Description of what the idea is and how we chose it

For our final project, we decided to devise an elegant solution to one of the problems that we face every single day: laying in bed and having to turn off the light after a long day of work. We wanted to reduce the physical amount of effort required to flick a light switch when laying in bed. For this reason, we built the Power Bar: a bluetooth-enabled solution to rotate a servo motor to turn off the lights for you, controlled by your phone. We also have support for a physical reset (by pushing a button), as well notifications from the light system to see if your lights are on.

Differences between first demo day and final demo

Our project was isolated into two major components: bluetooth communication and physical interaction/actuators. Thus, for our first demo day we had a goal of implementing bluetooth connection made through an Android phone. We wired a circuit to check if we were receiving any bluetooth signal and then accordingly turning on or off an attached servo motor. We believed this served as our minimum viable product. For our final demo, we implemented a state saving system (stored in Arduino memory), restricted communication to a binary system (i.e. sending “1” or “0” via bluetooth), added a physical reset button and enabled two-way communication to enable notifications via a light sensor.

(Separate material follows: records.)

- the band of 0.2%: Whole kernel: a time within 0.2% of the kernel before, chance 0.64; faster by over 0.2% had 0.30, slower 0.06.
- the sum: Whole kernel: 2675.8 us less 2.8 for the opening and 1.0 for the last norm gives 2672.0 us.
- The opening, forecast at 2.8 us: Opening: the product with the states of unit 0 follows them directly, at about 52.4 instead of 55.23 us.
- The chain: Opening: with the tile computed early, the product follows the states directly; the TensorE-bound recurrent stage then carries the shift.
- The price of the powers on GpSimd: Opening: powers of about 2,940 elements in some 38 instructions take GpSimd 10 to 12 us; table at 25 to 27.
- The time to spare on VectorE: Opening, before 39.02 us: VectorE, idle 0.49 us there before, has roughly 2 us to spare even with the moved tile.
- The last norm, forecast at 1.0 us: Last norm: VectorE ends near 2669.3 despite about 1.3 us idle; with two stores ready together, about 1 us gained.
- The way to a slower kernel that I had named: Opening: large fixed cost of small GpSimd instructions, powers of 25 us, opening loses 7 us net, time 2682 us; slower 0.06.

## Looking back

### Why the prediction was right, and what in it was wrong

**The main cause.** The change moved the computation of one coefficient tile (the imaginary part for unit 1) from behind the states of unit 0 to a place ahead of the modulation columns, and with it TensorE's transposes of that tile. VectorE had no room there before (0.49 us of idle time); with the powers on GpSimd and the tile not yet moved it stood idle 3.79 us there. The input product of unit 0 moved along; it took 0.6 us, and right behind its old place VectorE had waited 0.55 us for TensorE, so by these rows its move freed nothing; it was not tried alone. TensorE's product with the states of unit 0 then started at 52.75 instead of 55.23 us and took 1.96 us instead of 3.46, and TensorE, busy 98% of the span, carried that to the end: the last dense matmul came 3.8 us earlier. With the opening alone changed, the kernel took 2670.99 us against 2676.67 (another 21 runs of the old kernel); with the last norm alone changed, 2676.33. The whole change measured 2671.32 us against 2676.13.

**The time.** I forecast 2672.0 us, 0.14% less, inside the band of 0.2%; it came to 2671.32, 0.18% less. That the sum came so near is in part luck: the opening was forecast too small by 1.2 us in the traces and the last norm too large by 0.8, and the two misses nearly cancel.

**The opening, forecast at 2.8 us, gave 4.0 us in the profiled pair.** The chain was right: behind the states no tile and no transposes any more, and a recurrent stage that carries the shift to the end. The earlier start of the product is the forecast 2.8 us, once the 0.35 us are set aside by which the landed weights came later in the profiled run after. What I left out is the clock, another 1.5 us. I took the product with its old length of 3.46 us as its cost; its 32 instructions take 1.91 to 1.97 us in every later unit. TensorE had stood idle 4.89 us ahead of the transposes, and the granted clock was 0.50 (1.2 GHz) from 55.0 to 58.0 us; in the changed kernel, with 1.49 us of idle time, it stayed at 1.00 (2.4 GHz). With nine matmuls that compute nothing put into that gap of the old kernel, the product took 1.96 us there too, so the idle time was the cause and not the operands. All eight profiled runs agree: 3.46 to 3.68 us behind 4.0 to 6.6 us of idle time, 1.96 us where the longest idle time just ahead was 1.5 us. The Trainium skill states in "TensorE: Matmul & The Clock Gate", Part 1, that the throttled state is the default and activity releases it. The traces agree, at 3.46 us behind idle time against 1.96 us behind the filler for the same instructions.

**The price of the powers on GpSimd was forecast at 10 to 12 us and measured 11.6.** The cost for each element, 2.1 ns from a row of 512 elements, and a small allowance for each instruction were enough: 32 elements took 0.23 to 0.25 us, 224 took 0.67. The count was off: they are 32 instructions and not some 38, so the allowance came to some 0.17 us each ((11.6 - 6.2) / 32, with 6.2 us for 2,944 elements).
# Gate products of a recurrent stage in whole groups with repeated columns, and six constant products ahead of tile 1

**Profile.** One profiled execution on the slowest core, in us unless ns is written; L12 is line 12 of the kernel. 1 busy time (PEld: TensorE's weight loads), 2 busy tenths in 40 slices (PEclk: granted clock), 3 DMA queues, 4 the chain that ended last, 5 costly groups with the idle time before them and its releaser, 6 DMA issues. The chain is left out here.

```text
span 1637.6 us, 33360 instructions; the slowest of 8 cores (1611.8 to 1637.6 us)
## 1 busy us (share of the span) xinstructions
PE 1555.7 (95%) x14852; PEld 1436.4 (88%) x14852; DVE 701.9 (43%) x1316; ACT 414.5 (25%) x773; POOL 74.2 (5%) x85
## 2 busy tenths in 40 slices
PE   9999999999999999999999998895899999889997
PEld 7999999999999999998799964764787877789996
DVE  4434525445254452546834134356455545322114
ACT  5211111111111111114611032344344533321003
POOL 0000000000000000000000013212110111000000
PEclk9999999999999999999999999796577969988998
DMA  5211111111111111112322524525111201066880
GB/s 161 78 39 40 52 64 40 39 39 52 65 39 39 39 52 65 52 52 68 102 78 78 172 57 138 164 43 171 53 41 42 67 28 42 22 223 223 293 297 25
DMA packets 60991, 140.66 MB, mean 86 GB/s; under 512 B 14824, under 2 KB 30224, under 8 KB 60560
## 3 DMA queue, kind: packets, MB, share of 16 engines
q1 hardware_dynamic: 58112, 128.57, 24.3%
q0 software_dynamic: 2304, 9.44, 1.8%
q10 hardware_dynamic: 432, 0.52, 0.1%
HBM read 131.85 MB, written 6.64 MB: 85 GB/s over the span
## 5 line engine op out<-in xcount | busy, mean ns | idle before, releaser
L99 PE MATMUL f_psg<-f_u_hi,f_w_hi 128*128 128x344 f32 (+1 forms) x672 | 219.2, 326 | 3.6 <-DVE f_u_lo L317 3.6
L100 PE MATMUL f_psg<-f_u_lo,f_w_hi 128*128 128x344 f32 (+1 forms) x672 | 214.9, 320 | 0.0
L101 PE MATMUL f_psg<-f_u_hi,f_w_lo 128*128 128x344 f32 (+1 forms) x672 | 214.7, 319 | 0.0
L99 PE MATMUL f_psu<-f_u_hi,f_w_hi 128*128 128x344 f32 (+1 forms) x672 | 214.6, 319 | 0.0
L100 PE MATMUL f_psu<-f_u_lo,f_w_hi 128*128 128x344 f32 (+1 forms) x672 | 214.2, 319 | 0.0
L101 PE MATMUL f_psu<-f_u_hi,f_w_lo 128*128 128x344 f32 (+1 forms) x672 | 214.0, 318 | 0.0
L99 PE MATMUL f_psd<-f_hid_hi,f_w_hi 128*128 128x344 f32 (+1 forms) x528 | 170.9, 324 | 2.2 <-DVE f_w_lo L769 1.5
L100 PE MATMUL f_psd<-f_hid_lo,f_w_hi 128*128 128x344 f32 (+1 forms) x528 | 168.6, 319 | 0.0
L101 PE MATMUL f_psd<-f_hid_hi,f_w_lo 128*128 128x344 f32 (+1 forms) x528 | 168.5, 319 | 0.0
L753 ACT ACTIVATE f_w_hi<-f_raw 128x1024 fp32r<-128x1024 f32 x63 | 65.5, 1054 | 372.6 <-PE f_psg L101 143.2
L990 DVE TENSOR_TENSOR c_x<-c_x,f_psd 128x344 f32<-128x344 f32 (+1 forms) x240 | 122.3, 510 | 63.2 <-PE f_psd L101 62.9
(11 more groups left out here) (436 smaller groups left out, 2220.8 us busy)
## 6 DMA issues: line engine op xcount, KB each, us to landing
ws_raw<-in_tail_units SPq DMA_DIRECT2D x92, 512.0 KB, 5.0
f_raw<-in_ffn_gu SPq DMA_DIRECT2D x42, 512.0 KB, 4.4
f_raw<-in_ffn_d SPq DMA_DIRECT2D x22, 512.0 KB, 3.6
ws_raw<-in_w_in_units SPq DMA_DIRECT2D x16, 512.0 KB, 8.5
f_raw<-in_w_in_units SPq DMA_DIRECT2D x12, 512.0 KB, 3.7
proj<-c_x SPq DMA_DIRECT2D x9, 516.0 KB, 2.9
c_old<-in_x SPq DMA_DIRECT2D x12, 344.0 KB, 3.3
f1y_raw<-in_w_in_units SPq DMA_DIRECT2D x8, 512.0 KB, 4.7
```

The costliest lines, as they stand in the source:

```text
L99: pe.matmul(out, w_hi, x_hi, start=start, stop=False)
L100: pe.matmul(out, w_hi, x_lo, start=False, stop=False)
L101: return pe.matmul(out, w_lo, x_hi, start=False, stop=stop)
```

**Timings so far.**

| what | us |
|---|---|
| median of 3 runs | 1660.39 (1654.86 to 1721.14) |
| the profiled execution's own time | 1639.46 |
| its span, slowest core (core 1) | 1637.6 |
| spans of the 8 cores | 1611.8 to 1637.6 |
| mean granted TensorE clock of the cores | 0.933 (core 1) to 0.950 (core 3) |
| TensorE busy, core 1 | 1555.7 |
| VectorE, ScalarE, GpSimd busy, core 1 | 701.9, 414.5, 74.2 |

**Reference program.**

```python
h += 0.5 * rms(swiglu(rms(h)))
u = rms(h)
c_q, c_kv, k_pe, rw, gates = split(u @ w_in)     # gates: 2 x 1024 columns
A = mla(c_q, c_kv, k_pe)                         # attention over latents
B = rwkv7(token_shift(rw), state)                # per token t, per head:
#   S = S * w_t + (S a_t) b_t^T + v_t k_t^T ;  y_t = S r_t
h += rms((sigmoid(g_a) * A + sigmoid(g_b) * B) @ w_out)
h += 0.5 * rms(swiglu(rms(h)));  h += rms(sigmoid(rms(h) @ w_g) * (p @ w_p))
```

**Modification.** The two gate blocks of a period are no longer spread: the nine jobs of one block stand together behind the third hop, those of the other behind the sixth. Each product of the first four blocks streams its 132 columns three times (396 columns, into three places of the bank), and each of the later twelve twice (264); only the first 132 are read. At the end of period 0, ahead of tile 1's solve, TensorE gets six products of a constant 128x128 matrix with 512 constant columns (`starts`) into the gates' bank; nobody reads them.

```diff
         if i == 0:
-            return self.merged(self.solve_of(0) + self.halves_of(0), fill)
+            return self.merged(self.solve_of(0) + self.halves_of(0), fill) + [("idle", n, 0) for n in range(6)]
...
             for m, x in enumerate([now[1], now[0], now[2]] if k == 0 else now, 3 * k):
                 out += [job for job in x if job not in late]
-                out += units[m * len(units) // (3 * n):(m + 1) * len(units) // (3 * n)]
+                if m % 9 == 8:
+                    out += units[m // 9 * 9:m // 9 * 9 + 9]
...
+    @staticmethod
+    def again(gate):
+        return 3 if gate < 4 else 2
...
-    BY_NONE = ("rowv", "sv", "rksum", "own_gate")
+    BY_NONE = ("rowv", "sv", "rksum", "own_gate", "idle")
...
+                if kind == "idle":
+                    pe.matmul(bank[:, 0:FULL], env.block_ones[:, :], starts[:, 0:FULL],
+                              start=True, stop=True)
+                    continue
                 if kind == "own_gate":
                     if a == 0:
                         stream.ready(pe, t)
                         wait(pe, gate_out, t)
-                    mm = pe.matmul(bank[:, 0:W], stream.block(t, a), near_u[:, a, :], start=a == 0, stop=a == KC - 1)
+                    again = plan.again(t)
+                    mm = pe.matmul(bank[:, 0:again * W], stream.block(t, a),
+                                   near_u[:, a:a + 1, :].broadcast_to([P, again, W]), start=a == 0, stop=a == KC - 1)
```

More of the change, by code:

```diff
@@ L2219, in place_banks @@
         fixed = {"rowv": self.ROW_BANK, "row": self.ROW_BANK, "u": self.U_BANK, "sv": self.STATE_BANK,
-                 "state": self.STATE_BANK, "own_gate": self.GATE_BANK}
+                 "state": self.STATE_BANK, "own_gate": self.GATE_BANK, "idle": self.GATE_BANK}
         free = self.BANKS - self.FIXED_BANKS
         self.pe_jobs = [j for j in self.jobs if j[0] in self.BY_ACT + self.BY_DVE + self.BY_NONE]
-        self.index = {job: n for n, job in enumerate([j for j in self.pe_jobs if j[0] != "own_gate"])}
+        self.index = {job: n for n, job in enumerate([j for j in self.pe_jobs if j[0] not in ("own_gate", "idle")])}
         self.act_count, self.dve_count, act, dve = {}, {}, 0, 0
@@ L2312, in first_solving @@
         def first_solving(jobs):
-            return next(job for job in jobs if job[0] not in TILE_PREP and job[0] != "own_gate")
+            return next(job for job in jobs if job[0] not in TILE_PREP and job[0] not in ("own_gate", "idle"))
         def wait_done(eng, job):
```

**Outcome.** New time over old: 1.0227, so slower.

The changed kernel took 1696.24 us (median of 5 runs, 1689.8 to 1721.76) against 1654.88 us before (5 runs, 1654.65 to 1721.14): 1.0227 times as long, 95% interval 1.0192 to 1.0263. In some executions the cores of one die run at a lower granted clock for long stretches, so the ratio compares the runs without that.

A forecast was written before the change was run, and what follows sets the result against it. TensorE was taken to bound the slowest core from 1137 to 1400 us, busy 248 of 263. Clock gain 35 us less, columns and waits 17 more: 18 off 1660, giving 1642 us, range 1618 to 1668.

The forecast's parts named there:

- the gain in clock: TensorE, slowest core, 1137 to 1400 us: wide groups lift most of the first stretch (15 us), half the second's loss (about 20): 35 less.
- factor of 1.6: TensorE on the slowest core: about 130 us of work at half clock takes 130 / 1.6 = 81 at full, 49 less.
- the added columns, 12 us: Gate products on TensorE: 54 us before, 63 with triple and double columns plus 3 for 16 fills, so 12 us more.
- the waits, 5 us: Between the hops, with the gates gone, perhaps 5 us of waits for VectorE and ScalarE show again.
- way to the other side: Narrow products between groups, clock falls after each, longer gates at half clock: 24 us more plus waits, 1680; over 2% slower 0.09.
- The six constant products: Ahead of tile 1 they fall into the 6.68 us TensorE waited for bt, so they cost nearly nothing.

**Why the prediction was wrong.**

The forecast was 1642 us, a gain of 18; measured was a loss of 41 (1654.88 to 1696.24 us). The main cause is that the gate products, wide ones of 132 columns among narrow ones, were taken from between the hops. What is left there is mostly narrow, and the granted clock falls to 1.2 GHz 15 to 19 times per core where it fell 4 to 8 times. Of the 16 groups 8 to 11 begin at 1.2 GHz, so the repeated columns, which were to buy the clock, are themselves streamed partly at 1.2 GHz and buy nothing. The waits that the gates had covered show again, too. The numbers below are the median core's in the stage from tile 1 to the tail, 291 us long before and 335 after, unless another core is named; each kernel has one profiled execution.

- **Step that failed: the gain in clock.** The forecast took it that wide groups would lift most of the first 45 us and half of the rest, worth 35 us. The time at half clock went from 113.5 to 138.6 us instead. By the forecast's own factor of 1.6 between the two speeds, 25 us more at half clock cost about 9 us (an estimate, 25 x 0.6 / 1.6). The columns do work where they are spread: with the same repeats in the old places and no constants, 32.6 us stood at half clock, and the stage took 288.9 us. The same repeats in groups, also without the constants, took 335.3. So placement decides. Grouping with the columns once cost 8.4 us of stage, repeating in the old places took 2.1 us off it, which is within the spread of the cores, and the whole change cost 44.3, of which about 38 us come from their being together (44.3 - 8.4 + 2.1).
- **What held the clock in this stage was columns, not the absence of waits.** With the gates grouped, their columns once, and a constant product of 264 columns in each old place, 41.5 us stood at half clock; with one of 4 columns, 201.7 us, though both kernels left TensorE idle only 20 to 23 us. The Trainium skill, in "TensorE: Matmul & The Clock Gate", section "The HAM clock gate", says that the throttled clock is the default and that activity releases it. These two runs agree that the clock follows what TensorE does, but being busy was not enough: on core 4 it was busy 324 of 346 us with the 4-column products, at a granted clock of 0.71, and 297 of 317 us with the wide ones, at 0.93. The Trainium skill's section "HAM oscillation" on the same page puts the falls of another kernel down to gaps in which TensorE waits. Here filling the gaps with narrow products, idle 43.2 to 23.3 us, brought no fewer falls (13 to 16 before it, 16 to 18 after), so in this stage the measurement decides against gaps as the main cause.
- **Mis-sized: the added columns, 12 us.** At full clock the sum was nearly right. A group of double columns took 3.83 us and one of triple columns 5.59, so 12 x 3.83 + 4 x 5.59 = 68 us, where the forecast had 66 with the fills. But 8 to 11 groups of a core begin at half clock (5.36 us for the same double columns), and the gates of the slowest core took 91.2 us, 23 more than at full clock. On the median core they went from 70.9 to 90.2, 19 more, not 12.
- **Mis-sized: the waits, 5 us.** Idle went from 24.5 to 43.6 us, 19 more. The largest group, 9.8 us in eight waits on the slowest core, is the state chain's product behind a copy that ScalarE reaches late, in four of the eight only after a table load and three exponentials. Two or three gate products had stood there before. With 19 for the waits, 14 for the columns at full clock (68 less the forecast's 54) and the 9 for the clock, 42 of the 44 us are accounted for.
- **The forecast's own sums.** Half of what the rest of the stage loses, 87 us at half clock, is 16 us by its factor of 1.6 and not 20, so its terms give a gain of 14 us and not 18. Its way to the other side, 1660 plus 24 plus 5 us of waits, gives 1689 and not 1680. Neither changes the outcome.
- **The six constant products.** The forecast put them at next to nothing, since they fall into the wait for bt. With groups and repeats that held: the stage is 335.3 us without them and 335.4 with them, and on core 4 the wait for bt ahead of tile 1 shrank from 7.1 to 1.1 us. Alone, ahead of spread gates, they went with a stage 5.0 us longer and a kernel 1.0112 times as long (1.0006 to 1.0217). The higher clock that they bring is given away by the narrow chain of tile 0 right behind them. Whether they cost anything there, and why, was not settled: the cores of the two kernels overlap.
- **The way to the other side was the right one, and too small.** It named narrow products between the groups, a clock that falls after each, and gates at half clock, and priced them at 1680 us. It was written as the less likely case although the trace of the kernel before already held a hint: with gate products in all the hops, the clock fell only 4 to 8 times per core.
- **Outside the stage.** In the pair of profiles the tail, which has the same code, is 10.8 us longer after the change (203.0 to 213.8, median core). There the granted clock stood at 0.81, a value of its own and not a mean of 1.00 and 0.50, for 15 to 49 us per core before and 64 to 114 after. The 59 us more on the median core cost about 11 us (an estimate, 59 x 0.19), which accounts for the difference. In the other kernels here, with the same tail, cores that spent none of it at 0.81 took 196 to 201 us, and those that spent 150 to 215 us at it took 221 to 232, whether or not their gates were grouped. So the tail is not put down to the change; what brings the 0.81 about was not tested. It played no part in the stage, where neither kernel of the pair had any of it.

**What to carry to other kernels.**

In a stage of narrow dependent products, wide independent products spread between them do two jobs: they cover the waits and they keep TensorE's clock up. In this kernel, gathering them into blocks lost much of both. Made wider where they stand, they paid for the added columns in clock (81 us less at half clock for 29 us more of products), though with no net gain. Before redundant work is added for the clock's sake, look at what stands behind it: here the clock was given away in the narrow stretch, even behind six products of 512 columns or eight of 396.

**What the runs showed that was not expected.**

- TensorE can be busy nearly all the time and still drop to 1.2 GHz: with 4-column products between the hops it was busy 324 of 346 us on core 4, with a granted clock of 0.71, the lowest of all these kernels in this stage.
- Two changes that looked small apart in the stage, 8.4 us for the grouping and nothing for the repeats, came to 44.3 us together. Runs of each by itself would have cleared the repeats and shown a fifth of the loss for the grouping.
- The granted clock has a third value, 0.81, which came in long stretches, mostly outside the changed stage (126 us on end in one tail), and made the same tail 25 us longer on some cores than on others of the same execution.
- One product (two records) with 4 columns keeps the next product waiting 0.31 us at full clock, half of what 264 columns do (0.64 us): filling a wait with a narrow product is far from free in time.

Descriptions of subsystems

There are 4 major subsystems for this project: light sensor, button, servo motor, bluetooth module.

The light sensor draws power from the 5 volt power source. There is a wire connecting the light sensor to an analog pin. Thus, we are able to read values from the light sensor over the analog pin. We found what values from the analog pin correspond to “no light” and a “lit room” and sent the messages “Light is on” or “Light is off” accordingly over the BTSerial connection.

The button trigger drew power from the 5 volt power source and was connected to a digital pin. The digital pin was then able to determine whether current was flowing through the button or not. If the button was pressed, the Arduino code handled the logic of what action to engage the servo in.

The servo motor drew power from the 5v ground and was also connected to a digital pin. When needed to rotate, the Arduino code would execute code such that the servo motor spun in a specified direction for a specified amount of time. Both direction and time are specified in the Arduino code.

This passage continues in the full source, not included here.